* **The problem**:
Every line below that contains the word "lies" must be copied.
Study material section start
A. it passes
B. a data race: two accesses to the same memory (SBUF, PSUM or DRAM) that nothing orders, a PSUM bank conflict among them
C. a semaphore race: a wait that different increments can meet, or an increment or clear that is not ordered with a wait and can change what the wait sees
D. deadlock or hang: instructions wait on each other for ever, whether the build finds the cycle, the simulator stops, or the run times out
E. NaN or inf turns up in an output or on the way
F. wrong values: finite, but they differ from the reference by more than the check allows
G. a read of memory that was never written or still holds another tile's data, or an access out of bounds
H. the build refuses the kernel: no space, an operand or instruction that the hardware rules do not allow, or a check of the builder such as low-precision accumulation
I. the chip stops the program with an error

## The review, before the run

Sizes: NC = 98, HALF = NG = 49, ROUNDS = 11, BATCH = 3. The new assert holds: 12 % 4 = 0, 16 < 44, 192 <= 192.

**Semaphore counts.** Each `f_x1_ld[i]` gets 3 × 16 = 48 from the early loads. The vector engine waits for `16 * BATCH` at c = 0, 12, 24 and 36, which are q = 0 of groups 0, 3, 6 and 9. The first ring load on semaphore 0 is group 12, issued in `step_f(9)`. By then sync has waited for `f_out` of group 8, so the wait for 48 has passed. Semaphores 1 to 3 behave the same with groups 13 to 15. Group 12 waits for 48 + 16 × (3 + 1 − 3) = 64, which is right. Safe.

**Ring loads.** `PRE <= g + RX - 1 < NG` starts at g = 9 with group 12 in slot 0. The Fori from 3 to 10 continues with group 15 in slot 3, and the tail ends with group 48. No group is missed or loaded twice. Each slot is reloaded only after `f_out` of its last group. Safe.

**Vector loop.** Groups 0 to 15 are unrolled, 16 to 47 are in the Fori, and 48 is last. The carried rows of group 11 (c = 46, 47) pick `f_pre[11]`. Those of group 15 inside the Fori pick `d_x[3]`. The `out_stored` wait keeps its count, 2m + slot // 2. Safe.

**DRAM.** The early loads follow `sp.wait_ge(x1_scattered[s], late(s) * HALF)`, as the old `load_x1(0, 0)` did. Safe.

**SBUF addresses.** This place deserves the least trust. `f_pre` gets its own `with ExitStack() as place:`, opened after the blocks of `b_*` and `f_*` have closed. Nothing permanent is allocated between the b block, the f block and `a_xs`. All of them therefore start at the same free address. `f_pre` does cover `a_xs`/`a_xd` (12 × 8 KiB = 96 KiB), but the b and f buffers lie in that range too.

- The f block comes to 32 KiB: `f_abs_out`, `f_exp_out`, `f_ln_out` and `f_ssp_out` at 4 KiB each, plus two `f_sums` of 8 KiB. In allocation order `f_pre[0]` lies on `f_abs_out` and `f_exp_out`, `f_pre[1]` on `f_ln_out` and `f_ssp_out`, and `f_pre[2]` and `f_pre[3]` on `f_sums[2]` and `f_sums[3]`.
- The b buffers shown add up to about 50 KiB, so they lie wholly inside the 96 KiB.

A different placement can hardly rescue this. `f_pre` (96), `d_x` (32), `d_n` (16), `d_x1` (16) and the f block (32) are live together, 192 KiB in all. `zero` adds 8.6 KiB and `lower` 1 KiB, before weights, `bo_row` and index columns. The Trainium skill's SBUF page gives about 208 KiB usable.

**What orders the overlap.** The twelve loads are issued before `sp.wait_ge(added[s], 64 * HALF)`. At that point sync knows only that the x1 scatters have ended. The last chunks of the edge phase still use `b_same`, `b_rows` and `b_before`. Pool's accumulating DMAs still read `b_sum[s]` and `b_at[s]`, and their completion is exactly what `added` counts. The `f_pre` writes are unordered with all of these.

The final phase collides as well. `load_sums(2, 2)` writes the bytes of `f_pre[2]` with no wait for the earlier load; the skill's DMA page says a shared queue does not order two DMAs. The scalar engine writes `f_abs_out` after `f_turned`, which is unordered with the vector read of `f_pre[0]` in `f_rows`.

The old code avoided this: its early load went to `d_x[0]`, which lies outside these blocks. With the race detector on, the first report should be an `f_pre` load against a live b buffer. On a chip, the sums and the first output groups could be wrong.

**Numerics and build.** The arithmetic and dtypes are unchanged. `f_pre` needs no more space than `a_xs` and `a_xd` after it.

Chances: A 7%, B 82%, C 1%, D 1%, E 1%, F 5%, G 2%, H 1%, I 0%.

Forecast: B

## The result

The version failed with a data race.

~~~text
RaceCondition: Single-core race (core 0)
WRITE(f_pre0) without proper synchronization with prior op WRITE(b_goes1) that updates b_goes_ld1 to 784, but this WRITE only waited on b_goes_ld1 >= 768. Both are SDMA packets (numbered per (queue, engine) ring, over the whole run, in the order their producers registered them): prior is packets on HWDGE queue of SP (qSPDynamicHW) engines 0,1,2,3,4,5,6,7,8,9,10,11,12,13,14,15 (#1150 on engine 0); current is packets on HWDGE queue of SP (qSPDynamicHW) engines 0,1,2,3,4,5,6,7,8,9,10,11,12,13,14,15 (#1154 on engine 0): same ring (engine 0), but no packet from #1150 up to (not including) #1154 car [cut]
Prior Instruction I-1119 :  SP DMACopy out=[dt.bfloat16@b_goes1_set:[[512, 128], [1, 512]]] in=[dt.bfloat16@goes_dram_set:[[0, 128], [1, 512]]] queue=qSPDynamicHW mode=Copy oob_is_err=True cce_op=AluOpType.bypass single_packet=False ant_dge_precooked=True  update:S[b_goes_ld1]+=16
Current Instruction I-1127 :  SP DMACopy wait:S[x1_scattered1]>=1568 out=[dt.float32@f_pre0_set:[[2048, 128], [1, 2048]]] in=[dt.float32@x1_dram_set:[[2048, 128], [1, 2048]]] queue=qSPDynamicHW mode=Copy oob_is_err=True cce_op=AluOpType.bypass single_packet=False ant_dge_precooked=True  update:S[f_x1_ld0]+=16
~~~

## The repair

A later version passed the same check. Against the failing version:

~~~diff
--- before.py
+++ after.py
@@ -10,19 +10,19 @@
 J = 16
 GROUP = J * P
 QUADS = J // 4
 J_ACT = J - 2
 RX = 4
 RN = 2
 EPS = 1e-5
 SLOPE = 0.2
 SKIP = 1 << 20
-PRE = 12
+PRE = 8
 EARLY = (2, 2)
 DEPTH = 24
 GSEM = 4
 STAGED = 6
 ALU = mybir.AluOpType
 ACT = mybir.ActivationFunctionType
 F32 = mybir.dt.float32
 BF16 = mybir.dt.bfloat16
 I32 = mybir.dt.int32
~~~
Study material section end
* **Reply**:
- The f block comes to 32 KiB: `f_abs_out`, `f_exp_out`, `f_ln_out` and `f_ssp_out` at 4 KiB each, plus two `f_sums` of 8 KiB. In allocation order `f_pre[0]` lies on `f_abs_out` and `f_exp_out`, `f_pre[1]` on `f_ln_out` and `f_ssp_out`, and `f_pre[2]` and `f_pre[3]` on `f_sums[2]` and `f_sums[3]`.
The old code avoided this: its early load went to `d_x[0]`, which lies outside these blocks. With the race detector on, the first report should be an `f_pre` load against a live b buffer. On a chip, the sums and the first output groups could be wrong.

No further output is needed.